When we are in the midst of any type of mess; financial emergencies, a cancer diagnosis, family feuds, or broken relationships, if we are consumed by thoughts of, “Why me, why now, why aren’t You there, God?” we will remain at a standstill or even take a step back in our faith life. Thanking God for blessings and the fact that He is going to help us through it, evidenced by the fact that He has been faithful since day one, is a much better mode for our mind to operate in. It strengthens our faith, and it brings honor to God!

Recently, we were heading to an open spot on the arena bleachers to watch our oldest son’s basketball game. Our second son was walking behind me. I was looking up at the action on the floor and unfortunately was not aware of an object on the floor in my path. Boom. Suddenly, I was on the floor and many thoughts rushed through my mind, including “How embarrassing, how embarrassing, and yes, how embarrassing.” My middle name is not Grace, and I have had some missteps in my life; more than I would like to admit. But somehow, this one made me want to find a magic door that would lead me back in time to a few seconds before when I would have plainly seen any objects in my path and avoided an embarrassing situation.

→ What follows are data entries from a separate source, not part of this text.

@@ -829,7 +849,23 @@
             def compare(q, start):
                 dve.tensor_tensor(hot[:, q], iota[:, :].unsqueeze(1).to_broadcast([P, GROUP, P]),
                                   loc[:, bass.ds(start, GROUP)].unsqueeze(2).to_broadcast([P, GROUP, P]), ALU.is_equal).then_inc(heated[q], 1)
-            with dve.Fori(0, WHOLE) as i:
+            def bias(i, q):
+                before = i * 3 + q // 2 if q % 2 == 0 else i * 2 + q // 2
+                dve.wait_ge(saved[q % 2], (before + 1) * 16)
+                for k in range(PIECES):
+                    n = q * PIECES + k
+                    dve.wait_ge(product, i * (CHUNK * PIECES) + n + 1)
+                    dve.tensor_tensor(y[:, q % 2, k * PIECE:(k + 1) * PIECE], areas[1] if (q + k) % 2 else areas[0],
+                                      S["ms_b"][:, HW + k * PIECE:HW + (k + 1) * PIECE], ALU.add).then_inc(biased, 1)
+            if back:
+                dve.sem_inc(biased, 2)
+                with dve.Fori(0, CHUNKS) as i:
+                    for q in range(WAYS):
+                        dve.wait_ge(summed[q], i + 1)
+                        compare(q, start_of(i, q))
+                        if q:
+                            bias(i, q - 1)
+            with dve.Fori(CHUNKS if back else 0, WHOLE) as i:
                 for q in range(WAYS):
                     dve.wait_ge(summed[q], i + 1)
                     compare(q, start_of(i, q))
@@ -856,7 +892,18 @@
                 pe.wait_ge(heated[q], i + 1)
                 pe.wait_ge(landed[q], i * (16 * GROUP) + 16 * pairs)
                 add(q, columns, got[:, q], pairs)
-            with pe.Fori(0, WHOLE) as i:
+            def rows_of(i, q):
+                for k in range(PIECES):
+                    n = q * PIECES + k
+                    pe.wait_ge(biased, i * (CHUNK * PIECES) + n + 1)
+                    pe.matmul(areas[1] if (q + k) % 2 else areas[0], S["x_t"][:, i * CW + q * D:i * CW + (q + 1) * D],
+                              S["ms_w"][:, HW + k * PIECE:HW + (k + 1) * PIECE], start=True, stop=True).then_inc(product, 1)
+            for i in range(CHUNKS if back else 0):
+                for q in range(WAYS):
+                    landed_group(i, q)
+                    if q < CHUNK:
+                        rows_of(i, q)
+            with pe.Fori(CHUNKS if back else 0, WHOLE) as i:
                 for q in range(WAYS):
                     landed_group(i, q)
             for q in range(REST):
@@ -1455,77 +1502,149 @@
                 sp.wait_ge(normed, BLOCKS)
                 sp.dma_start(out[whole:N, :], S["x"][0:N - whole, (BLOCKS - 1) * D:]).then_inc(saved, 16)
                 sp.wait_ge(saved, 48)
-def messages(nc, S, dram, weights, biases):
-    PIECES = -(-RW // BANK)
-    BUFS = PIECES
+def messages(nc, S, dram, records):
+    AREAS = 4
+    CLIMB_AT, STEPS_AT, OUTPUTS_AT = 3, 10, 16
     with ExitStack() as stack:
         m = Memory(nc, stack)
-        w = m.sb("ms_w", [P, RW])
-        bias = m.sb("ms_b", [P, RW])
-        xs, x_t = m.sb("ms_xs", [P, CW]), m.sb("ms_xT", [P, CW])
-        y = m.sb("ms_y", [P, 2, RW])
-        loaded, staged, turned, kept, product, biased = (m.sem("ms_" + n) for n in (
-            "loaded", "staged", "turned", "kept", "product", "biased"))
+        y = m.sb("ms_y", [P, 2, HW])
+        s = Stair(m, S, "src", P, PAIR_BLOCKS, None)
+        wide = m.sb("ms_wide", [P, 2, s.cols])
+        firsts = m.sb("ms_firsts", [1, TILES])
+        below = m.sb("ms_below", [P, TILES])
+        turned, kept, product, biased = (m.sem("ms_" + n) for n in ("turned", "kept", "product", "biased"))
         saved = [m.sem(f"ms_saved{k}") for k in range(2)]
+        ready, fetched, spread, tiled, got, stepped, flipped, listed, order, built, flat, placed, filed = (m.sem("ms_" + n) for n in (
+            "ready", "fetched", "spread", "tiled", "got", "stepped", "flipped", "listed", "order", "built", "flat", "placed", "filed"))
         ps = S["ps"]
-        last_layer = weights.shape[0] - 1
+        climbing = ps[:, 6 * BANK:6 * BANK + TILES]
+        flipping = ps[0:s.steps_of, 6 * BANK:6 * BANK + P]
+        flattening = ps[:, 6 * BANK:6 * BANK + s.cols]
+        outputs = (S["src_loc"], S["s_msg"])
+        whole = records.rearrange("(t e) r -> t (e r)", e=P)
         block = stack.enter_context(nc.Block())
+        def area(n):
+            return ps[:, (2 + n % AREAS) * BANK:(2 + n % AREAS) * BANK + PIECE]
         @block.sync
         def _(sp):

When I fell, there was an immediate helping hand, and it was pretty neat that it was from someone I gave birth to twenty-one years ago. He did not hesitate in bending down, making sure I was okay, and offering to help me up. A few minutes later, after getting seated and attempting to casually give the impression that falling in front of a gymnasium of on-lookers is as natural as bending down to tie my shoes, and pretending that my knees were not feeling a fair amount of pain, I tapped my son on the shoulder. I said, “Brady, thank you for helping me up right away instead of passing right by me and pretending you didn’t know me. I really appreciate that.” And I did. I really did appreciate that. I thanked him, and I thanked God for a reminder that my husband (who was also concerned but was in front of me and did not realize what happened until I was back up on my feet) and I are blessed with three sons, a daughter, and a daughter-in-law who are genuinely kind-hearted in a world where kindness is underrated.

I am not going to pretend that tripping and falling in public is an example of a personal crisis, but I am sharing it as an example of when there was a choice to be made. Dwell on the negatives and suffer in a standstill or even backwards direction, or else find something to thank God for in the midst of a mess and move forward. Keep praying about the mess, because we have a God who hears us and cares about our circumstances more than we even realize. But find something to thank Him for as well. Thanksgiving launches our momentum in the midst of a mess. The decision is ours.